⟨
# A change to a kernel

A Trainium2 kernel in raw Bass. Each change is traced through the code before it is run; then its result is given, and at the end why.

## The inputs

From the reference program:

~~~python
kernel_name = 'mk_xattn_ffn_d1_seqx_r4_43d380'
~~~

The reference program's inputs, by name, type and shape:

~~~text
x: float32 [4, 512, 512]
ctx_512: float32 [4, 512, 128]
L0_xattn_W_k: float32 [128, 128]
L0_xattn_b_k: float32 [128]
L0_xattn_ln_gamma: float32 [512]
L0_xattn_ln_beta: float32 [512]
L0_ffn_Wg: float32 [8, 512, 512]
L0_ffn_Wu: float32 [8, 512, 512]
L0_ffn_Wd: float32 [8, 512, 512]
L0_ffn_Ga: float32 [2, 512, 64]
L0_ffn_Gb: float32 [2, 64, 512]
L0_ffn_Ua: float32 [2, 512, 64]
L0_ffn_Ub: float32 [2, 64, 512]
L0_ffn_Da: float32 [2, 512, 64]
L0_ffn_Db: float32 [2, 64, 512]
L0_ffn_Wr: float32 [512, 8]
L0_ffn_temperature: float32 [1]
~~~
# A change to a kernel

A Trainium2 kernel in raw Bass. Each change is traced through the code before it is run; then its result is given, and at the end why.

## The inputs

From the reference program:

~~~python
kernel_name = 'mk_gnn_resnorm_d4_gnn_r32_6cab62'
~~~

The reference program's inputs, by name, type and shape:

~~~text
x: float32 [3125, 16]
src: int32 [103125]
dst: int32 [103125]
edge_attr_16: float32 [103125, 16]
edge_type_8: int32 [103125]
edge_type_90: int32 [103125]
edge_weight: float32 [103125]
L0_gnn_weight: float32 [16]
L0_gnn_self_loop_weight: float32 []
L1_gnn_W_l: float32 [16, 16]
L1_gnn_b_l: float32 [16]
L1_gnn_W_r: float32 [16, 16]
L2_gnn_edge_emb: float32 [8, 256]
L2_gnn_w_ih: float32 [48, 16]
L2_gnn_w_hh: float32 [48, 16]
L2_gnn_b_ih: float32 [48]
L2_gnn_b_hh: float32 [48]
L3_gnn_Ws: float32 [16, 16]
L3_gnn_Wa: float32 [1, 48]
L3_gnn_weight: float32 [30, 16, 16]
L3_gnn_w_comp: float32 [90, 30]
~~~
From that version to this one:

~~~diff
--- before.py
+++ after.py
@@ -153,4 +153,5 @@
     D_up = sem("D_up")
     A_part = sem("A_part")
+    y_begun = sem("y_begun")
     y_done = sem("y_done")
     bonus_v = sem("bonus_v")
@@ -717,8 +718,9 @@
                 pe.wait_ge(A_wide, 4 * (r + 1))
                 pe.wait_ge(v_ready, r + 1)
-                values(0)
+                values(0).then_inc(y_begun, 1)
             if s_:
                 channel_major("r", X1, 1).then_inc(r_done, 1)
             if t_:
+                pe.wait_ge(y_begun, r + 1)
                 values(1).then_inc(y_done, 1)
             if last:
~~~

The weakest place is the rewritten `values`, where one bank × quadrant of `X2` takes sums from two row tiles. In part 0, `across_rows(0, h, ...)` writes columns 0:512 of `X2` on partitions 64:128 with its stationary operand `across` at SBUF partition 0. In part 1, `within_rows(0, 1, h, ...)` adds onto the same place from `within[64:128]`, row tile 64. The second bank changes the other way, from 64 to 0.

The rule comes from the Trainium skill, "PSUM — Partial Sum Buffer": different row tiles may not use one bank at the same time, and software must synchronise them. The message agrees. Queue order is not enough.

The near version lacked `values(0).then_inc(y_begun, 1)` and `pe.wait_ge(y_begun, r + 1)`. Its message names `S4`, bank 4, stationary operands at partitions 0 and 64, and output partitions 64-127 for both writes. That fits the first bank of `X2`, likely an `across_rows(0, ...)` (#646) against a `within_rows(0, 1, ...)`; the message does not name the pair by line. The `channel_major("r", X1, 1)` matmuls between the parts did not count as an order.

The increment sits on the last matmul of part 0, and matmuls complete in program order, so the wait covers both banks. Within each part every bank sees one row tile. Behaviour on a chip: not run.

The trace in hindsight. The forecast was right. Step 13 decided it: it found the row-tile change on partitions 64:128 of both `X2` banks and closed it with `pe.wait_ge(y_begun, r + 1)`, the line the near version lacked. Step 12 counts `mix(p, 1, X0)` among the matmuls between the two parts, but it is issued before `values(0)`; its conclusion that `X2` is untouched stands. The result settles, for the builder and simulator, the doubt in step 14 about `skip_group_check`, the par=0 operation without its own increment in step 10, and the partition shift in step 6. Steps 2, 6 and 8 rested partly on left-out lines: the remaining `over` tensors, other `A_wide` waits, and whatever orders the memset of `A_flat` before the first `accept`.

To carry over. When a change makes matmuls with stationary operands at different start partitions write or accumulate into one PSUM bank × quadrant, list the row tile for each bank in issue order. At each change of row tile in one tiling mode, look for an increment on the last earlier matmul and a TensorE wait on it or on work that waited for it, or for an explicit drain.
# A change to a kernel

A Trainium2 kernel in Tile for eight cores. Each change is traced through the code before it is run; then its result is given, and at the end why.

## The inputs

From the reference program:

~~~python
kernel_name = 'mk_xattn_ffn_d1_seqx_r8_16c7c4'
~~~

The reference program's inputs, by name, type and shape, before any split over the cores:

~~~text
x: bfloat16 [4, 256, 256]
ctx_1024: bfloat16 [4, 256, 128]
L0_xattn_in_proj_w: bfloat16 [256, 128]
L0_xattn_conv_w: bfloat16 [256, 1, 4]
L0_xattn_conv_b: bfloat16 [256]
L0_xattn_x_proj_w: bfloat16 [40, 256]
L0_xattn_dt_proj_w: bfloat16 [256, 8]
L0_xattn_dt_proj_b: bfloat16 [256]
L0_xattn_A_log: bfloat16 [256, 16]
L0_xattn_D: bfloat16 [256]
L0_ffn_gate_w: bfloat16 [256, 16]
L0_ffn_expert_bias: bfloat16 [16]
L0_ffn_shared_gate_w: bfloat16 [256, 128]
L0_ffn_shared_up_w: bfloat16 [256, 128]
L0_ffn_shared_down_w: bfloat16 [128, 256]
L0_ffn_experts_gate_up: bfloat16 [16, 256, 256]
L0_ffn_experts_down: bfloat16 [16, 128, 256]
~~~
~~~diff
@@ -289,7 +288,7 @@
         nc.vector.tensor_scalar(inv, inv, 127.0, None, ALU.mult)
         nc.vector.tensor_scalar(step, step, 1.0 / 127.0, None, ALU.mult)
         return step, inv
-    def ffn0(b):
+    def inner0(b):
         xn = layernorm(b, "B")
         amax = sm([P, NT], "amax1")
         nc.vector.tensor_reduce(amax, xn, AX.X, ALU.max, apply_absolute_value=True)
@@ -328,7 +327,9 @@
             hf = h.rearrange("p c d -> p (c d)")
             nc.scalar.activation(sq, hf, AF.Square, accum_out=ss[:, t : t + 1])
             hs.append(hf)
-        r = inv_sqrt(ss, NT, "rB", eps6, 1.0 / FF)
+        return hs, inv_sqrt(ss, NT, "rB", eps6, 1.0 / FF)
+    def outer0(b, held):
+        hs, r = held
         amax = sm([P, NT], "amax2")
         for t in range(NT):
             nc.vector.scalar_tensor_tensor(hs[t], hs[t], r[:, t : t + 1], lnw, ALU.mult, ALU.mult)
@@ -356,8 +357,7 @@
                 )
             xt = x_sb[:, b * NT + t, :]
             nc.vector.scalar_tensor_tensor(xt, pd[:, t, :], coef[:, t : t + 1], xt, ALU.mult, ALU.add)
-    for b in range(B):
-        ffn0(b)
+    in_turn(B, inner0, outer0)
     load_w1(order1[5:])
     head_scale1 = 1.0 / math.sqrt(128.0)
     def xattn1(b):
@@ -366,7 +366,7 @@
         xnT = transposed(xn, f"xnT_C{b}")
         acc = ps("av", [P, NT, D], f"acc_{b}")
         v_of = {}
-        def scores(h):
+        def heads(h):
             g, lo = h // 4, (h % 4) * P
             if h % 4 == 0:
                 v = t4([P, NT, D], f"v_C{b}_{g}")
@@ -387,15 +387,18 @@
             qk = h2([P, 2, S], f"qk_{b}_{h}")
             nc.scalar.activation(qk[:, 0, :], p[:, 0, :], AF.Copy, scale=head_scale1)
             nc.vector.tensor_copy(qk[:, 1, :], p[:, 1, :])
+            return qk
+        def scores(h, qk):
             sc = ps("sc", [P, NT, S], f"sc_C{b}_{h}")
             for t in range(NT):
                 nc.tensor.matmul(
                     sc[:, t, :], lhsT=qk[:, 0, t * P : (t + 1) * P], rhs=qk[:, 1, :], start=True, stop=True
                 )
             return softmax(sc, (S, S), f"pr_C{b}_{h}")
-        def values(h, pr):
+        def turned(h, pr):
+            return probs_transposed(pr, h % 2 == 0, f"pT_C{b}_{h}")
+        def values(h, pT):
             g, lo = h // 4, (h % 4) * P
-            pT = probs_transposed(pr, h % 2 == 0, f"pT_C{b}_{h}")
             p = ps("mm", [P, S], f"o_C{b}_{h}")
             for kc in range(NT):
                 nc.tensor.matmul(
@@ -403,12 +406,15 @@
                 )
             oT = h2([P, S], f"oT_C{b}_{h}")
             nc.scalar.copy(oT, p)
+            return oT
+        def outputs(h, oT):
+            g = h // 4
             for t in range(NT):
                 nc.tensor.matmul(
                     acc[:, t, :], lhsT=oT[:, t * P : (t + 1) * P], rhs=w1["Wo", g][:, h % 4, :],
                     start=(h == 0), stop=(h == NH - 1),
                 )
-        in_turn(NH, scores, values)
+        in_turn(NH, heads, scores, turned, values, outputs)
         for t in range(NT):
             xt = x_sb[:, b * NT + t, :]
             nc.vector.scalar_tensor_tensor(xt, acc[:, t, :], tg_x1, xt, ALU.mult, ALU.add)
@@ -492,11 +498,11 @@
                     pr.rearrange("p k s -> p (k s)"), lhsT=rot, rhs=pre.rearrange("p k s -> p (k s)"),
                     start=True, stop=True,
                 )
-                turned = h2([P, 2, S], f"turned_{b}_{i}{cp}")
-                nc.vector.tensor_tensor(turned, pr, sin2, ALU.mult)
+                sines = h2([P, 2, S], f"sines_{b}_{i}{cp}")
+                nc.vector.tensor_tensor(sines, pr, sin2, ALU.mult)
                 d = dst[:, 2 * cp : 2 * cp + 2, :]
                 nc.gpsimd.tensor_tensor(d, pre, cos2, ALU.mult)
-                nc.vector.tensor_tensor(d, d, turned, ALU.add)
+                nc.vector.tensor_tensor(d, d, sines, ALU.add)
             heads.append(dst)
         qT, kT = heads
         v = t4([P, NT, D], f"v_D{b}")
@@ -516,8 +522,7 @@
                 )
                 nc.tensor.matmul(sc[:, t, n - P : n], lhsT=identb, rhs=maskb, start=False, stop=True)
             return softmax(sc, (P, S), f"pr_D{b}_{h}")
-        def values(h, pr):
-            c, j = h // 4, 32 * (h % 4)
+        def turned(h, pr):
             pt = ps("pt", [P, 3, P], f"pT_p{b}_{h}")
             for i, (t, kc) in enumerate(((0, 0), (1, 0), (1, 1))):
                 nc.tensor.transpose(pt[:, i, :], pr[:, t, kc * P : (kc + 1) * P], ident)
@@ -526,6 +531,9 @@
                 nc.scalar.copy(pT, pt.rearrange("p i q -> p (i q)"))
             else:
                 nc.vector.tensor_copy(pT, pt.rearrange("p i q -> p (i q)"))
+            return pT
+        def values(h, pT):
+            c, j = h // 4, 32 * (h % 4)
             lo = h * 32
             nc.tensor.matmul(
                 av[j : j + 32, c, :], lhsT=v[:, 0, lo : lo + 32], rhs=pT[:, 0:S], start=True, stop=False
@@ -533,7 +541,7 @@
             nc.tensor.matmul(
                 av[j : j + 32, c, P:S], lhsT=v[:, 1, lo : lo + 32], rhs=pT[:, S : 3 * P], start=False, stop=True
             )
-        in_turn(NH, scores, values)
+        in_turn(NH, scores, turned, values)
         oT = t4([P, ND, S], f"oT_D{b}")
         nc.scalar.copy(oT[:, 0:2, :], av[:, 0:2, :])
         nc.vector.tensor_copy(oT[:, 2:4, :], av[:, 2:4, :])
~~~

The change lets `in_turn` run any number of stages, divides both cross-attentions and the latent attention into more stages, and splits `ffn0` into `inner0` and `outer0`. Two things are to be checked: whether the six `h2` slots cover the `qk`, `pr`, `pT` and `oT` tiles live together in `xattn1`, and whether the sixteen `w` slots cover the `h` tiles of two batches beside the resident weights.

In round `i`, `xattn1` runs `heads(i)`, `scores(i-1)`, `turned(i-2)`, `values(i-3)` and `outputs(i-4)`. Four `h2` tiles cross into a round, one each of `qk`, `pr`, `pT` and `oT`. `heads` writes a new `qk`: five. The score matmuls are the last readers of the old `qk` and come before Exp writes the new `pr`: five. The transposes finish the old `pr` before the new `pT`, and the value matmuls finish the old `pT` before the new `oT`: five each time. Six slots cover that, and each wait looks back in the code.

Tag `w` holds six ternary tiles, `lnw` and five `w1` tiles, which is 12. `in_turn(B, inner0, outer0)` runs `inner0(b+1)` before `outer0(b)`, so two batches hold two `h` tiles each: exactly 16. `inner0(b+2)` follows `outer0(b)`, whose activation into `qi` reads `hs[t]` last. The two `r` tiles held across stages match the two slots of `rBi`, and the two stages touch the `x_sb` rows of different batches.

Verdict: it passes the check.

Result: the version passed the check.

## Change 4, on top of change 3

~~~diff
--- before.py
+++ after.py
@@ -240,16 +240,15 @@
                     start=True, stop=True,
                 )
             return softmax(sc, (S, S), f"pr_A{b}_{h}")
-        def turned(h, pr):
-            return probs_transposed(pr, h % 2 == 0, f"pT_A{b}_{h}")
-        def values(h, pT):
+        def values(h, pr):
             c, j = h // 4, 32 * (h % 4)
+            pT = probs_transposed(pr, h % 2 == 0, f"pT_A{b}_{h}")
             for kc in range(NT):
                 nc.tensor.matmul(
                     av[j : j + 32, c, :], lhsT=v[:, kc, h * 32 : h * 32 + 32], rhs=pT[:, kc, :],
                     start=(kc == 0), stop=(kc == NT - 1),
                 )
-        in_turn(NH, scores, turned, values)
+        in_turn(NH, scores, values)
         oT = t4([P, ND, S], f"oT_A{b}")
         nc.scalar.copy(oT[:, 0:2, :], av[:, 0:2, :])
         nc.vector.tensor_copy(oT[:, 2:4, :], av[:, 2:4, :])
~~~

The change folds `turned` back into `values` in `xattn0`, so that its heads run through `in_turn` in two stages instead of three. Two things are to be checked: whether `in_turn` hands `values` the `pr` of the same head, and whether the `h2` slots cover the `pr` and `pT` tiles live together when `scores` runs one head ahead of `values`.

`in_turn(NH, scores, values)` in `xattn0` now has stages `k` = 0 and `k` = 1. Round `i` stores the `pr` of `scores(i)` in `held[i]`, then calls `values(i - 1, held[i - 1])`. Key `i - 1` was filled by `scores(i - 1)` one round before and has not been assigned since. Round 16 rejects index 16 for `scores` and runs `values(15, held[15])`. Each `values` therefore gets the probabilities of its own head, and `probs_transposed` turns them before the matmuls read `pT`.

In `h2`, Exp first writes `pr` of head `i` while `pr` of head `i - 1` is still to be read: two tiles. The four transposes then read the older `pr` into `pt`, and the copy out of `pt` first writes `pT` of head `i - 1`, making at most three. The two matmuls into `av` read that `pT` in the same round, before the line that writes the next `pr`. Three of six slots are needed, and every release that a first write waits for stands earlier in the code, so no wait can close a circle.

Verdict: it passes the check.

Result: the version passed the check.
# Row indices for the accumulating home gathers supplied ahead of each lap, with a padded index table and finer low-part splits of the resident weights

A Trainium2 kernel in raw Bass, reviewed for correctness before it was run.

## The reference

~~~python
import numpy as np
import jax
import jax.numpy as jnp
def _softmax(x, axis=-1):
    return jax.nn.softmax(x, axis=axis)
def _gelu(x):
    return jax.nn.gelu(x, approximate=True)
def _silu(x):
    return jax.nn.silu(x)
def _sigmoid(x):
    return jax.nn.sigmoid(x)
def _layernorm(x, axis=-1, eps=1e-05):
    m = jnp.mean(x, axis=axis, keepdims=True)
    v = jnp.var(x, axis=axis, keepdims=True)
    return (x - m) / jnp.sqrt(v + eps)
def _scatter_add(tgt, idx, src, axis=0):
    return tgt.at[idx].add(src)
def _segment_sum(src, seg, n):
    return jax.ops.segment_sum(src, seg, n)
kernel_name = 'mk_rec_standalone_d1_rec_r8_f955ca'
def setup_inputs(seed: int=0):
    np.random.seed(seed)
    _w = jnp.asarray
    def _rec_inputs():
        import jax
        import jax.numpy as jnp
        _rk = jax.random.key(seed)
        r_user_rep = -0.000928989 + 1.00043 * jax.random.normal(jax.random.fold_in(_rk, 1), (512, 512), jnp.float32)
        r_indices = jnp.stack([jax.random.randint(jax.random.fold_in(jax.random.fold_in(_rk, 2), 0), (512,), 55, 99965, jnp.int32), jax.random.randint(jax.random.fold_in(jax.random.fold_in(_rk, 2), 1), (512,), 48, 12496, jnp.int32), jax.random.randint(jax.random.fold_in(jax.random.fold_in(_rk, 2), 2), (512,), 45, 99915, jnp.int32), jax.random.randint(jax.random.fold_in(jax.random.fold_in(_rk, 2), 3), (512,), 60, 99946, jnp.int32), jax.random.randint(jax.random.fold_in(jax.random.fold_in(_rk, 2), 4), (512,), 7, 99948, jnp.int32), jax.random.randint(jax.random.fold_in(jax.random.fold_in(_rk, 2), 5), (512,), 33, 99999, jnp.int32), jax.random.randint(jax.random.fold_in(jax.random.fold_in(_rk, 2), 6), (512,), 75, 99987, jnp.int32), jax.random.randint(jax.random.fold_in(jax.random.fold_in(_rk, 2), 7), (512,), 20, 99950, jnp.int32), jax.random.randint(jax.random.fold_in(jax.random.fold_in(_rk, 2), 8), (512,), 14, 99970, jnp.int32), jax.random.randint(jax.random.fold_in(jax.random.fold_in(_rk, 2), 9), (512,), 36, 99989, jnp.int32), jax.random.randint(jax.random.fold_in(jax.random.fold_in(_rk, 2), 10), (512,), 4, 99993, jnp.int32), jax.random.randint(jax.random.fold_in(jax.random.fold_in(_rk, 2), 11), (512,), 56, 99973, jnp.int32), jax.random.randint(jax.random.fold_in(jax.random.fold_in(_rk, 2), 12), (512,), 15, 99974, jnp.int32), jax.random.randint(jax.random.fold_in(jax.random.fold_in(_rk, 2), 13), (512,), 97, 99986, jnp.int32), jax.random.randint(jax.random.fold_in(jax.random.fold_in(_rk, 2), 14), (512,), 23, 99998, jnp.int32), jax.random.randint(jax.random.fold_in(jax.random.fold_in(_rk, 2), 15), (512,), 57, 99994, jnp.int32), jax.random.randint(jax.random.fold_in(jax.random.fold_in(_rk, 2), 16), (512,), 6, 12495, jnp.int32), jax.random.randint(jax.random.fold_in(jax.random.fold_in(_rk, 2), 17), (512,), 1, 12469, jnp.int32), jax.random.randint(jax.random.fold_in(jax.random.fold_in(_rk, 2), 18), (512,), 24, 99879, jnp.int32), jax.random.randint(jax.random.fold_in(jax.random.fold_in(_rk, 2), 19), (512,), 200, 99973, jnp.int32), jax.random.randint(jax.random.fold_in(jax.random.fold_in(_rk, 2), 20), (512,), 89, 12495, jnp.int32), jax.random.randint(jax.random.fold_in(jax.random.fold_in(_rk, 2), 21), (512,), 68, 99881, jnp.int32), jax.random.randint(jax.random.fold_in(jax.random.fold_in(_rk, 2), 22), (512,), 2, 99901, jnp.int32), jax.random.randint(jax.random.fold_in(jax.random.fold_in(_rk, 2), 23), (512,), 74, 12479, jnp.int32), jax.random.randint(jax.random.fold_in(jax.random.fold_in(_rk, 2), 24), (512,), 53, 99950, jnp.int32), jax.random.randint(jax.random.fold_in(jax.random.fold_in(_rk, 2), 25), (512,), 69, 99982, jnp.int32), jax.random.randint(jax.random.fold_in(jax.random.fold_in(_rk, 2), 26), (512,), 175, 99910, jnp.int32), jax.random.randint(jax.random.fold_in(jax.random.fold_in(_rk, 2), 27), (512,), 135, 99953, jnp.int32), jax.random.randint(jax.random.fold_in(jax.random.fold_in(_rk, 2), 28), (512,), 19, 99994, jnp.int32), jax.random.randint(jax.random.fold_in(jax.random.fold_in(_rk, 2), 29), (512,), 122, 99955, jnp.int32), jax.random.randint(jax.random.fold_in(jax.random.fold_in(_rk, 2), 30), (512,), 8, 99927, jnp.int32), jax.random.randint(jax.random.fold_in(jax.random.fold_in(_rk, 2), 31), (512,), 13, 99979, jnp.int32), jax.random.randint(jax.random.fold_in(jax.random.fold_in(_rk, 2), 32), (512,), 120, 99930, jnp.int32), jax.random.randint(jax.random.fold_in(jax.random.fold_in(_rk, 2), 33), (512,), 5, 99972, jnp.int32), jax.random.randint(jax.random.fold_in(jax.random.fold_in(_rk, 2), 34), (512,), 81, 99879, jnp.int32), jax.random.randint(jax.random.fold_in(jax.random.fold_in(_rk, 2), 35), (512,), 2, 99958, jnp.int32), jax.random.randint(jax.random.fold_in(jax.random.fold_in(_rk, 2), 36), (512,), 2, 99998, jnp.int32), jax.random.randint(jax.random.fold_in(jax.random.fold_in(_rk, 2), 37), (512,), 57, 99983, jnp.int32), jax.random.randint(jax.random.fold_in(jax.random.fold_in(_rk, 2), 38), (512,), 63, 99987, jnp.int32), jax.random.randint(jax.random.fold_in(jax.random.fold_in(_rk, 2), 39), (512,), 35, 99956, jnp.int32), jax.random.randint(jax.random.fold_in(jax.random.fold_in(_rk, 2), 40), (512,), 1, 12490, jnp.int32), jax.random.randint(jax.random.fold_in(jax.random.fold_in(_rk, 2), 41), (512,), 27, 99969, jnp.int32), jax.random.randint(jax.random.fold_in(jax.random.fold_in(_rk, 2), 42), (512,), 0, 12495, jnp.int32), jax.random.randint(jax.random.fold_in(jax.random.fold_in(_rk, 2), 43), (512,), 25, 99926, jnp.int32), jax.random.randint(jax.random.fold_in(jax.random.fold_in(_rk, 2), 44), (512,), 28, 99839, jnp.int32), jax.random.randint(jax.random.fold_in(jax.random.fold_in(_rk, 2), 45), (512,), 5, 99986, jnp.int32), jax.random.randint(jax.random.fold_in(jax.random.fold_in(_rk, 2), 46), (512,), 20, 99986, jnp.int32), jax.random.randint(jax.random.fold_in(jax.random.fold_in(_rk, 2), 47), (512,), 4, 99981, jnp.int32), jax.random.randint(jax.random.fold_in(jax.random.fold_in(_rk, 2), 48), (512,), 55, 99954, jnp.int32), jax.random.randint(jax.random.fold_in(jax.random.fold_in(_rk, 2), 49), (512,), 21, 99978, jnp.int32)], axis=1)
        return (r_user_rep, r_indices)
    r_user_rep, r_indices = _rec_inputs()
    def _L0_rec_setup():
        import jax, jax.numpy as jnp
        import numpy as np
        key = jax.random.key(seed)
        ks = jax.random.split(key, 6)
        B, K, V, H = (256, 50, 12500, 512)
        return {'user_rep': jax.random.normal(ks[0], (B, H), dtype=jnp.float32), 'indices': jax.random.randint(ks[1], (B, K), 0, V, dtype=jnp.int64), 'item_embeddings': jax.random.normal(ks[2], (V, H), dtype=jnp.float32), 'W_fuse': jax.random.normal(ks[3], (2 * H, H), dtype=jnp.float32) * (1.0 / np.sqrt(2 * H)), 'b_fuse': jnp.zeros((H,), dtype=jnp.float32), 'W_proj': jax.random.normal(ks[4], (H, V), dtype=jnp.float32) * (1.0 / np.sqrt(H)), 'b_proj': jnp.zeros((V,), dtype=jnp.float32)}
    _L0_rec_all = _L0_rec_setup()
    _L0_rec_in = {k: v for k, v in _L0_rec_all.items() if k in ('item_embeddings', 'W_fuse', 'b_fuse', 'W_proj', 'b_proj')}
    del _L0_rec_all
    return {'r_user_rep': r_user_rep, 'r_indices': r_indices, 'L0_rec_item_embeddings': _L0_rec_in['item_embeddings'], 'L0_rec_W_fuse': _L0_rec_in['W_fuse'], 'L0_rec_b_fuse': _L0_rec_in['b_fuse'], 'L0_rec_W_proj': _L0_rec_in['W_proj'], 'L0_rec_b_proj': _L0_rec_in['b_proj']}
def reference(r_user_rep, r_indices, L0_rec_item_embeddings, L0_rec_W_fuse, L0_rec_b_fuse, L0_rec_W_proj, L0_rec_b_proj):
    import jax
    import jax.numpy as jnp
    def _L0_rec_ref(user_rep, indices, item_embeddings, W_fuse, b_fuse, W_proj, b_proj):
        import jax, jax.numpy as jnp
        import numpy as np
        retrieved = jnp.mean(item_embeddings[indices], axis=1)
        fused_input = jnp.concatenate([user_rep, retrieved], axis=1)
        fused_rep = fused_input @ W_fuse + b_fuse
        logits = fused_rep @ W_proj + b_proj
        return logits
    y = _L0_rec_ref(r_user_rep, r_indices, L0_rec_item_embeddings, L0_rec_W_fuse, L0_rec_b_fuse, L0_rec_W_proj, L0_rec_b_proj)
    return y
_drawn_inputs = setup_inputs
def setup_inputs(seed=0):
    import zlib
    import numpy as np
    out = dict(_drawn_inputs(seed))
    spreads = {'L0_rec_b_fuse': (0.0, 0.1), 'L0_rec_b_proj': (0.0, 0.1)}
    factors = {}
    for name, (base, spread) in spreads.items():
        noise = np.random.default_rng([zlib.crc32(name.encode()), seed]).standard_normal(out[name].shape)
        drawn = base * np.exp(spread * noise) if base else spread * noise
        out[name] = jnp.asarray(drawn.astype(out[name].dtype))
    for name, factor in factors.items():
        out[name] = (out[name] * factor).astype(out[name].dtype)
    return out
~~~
⟩
Instructions for the task: Go through the records above, find each line with the string "between", and copy it.

Answer:
The near version lacked `values(0).then_inc(y_begun, 1)` and `pe.wait_ge(y_begun, r + 1)`. Its message names `S4`, bank 4, stationary operands at partitions 0 and 64, and output partitions 64-127 for both writes. That fits the first bank of `X2`, likely an `across_rows(0, ...)` (#646) against a `within_rows(0, 1, ...)`; the message does not name the pair by line. The `channel_major("r", X1, 1)` matmuls between the parts did not count as an order.
The trace in hindsight. The forecast was right. Step 13 decided it: it found the row-tile change on partitions 64:128 of both `X2` banks and closed it with `pe.wait_ge(y_begun, r + 1)`, the line the near version lacked. Step 12 counts `mix(p, 1, X0)` among the matmuls between the two parts, but it is issued before `values(0)`; its conclusion that `X2` is untouched stands. The result settles, for the builder and simulator, the doubt in step 14 about `skip_group_check`, the par=0 operation without its own increment in step 10, and the partition shift in step 6. Steps 2, 6 and 8 rested partly on left-out lines: the remaining `over` tensors, other `A_wide` waits, and whatever orders the memset of `A_flat` before the first `accept`.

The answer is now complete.